-- Opening Marker --

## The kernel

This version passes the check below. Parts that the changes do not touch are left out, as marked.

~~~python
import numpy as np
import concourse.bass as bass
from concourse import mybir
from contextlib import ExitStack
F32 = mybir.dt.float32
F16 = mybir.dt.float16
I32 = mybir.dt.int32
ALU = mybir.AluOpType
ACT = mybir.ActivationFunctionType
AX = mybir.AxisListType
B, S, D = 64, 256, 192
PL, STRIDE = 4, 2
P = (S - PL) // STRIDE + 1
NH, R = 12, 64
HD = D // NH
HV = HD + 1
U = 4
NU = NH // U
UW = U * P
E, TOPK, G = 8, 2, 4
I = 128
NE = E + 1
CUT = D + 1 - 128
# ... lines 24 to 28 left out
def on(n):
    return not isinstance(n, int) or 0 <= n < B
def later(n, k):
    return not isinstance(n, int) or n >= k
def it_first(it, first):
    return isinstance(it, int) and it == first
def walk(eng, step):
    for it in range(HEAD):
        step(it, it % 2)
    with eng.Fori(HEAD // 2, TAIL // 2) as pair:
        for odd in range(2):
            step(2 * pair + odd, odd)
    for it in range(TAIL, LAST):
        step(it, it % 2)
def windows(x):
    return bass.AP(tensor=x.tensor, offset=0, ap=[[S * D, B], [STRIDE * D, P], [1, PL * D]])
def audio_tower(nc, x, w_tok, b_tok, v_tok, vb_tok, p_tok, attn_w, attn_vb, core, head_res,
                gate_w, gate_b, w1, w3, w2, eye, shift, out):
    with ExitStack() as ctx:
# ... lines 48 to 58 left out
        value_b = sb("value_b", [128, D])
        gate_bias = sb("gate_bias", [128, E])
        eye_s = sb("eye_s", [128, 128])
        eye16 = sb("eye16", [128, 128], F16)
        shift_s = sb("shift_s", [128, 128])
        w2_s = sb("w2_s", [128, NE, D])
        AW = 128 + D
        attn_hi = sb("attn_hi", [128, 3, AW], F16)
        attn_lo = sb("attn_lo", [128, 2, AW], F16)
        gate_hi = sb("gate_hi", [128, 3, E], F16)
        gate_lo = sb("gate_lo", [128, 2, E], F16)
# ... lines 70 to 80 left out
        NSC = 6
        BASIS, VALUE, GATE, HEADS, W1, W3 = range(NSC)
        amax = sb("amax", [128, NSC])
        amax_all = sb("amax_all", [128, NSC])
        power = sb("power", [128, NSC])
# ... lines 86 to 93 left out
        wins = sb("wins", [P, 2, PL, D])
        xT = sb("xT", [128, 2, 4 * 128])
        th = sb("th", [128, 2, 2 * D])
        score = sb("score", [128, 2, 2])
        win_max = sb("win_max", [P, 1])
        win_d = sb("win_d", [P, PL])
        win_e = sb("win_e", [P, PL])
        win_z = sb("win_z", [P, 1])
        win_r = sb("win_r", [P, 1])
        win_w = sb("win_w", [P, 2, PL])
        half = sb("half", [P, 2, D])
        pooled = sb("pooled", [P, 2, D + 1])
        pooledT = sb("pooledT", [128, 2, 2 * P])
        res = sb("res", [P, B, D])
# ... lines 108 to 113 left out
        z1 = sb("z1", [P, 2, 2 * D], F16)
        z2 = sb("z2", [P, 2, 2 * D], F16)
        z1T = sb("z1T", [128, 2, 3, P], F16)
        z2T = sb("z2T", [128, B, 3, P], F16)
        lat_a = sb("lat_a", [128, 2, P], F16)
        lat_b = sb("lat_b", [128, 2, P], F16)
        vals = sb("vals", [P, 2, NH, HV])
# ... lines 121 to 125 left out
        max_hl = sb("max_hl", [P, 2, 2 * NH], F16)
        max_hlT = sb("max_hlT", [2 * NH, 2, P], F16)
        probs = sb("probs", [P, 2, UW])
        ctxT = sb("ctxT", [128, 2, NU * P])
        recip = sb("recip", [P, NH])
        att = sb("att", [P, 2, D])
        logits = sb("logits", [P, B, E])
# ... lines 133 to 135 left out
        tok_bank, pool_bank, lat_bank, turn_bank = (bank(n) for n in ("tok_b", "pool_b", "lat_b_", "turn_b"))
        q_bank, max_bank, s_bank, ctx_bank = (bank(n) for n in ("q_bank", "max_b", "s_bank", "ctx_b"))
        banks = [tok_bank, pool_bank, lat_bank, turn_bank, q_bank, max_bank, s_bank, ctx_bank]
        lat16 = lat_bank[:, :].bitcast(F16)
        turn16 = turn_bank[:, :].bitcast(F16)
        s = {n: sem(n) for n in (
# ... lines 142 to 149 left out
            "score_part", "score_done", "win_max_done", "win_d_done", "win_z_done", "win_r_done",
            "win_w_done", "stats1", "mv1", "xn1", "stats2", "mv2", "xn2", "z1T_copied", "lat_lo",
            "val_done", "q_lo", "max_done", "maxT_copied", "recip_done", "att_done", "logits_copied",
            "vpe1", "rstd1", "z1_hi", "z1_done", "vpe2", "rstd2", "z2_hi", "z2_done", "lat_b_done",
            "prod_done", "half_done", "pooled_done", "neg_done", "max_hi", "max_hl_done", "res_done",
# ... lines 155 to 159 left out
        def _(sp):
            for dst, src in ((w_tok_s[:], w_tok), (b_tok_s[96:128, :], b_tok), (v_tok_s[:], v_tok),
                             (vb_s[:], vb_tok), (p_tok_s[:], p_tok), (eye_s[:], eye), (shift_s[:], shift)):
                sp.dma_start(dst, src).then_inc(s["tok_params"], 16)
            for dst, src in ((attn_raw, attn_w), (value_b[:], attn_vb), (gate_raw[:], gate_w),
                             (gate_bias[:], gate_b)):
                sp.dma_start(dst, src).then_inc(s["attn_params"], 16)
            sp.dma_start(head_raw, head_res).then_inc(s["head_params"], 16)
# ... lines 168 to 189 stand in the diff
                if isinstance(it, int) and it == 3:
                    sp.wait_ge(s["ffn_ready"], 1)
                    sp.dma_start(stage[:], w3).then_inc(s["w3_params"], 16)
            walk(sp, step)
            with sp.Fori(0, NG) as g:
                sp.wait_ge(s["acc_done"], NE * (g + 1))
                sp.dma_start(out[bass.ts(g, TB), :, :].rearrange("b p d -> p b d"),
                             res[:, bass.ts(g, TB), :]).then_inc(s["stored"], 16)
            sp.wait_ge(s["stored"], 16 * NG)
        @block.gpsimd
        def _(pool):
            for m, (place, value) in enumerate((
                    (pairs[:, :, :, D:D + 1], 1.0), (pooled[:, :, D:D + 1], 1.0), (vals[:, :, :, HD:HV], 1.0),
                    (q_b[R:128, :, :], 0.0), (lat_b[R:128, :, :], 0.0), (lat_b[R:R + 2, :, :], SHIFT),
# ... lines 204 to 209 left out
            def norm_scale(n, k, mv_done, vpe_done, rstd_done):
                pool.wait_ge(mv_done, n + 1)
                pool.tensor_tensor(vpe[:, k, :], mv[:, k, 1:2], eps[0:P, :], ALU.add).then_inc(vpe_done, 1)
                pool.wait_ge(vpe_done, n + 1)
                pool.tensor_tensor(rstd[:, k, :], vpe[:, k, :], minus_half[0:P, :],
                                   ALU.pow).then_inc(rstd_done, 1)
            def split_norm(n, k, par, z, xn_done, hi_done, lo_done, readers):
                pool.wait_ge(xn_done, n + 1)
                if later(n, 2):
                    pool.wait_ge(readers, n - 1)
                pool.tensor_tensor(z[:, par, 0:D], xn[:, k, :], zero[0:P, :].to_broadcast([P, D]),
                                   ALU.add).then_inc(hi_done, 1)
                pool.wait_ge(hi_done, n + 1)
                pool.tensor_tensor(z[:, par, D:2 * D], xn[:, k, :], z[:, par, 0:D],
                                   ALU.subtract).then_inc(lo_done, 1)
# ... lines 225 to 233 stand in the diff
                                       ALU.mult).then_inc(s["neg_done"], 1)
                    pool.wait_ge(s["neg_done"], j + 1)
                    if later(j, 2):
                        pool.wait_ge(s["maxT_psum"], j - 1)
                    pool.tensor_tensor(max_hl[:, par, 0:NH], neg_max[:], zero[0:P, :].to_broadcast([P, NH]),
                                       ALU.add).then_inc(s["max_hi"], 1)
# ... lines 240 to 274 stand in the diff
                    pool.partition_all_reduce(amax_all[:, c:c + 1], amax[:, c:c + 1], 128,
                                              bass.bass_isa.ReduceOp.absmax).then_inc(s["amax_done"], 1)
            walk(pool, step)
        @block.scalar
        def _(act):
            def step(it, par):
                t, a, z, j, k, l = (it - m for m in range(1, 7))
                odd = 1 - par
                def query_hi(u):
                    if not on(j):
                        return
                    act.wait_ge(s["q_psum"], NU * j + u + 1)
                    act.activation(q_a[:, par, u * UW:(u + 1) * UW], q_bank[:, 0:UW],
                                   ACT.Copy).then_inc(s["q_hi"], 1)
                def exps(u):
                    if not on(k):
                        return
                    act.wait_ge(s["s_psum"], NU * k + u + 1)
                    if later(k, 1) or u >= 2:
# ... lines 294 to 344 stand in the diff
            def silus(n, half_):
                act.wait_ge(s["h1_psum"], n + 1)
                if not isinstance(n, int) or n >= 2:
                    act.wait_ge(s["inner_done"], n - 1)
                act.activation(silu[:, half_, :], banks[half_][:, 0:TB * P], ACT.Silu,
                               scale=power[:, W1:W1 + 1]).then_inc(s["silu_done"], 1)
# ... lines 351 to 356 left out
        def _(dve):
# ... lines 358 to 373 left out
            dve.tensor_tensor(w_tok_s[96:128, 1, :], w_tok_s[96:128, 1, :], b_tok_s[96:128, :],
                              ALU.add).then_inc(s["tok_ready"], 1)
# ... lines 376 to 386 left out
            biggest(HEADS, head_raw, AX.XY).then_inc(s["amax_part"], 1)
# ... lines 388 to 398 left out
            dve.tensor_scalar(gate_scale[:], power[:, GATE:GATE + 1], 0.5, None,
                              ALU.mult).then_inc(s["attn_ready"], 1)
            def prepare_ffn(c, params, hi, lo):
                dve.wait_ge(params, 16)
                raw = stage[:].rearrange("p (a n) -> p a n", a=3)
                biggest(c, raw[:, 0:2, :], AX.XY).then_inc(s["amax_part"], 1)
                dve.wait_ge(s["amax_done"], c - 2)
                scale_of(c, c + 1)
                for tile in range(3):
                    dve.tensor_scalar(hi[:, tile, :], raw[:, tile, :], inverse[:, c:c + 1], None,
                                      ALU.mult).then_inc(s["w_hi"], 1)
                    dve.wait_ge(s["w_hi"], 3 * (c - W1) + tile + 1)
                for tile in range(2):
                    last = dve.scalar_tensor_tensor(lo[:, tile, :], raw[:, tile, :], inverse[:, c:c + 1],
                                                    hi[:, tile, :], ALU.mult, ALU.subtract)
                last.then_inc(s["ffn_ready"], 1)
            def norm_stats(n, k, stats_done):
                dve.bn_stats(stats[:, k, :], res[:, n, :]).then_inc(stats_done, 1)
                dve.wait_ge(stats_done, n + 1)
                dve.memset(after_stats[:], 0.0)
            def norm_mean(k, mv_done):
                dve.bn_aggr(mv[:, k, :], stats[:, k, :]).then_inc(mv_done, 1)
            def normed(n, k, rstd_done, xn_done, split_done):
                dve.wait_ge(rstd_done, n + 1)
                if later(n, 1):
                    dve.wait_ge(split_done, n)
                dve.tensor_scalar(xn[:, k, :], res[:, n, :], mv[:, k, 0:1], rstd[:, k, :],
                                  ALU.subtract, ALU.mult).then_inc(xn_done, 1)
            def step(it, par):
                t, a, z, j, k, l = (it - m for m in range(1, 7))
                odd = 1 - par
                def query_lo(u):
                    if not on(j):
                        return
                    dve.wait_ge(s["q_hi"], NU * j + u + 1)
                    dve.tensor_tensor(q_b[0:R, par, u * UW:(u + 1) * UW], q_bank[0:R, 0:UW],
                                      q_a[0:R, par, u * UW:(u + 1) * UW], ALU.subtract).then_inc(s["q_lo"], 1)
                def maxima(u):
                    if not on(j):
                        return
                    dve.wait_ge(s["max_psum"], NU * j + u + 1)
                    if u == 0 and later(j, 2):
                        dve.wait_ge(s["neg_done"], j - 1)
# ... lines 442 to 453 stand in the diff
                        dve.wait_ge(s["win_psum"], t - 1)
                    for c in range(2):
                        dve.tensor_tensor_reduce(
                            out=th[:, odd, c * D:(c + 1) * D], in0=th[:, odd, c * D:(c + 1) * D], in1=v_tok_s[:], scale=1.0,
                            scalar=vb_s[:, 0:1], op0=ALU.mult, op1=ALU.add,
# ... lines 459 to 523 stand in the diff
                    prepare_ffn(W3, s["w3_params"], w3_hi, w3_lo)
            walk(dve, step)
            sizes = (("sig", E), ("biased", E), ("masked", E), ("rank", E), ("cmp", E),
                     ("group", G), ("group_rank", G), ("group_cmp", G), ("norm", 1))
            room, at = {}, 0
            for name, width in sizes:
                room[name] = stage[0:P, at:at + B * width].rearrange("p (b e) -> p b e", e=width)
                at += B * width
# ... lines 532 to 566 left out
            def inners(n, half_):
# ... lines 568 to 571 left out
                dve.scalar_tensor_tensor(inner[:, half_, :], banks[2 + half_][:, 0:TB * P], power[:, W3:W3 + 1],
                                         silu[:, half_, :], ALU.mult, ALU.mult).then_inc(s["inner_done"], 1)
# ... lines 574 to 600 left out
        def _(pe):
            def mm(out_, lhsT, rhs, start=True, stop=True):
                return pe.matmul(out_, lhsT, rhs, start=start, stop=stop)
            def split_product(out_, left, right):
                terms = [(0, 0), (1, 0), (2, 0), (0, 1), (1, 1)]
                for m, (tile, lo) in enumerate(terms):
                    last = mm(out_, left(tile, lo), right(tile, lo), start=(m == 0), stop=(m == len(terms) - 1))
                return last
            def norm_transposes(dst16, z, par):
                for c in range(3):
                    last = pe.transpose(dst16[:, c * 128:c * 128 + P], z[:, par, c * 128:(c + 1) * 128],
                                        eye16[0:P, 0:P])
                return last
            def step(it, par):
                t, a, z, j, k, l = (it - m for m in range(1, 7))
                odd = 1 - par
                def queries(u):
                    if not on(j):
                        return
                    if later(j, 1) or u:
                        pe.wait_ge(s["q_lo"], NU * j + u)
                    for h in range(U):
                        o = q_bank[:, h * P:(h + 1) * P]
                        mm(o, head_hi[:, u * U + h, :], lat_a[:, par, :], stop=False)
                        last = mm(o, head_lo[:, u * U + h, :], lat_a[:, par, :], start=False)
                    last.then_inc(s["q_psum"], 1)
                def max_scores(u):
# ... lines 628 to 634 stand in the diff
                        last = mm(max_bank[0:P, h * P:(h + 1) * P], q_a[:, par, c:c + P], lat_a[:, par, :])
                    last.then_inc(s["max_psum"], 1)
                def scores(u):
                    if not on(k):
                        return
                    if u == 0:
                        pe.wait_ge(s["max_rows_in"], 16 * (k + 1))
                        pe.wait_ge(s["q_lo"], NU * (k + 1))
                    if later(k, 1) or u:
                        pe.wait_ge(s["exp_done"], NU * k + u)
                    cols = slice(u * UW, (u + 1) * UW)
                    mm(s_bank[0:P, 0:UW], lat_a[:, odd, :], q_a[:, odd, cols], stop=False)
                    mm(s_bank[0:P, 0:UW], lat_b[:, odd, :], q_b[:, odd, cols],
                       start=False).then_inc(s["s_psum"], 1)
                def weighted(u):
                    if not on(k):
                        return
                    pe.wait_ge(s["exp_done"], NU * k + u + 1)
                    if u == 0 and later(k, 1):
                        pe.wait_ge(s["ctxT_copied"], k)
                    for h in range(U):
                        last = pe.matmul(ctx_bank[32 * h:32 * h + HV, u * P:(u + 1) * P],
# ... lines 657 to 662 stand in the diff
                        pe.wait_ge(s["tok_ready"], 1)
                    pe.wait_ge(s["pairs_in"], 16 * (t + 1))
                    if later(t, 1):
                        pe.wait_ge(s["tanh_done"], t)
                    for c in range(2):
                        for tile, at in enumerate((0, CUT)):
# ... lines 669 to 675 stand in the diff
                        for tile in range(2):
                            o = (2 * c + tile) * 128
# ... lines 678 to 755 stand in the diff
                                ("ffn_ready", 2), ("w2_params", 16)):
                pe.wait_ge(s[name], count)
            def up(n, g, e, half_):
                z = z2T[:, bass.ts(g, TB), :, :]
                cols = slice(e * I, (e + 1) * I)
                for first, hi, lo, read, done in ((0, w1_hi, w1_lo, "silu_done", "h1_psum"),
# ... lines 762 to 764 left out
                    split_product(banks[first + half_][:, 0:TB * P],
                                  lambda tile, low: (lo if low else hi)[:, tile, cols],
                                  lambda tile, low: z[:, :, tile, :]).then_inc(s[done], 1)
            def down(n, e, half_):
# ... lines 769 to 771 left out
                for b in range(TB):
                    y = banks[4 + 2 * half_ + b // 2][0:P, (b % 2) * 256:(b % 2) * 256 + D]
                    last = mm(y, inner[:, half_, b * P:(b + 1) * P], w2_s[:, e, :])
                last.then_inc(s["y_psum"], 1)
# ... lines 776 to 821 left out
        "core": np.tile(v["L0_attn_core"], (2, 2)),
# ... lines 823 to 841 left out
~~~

-- Closing Marker --

Required work |
Copy every line above that holds the word "stage".

Task output |
                    sp.dma_start(stage[:], w3).then_inc(s["w3_params"], 16)
                raw = stage[:].rearrange("p (a n) -> p a n", a=3)
                room[name] = stage[0:P, at:at + B * width].rearrange("p (b e) -> p b e", e=width)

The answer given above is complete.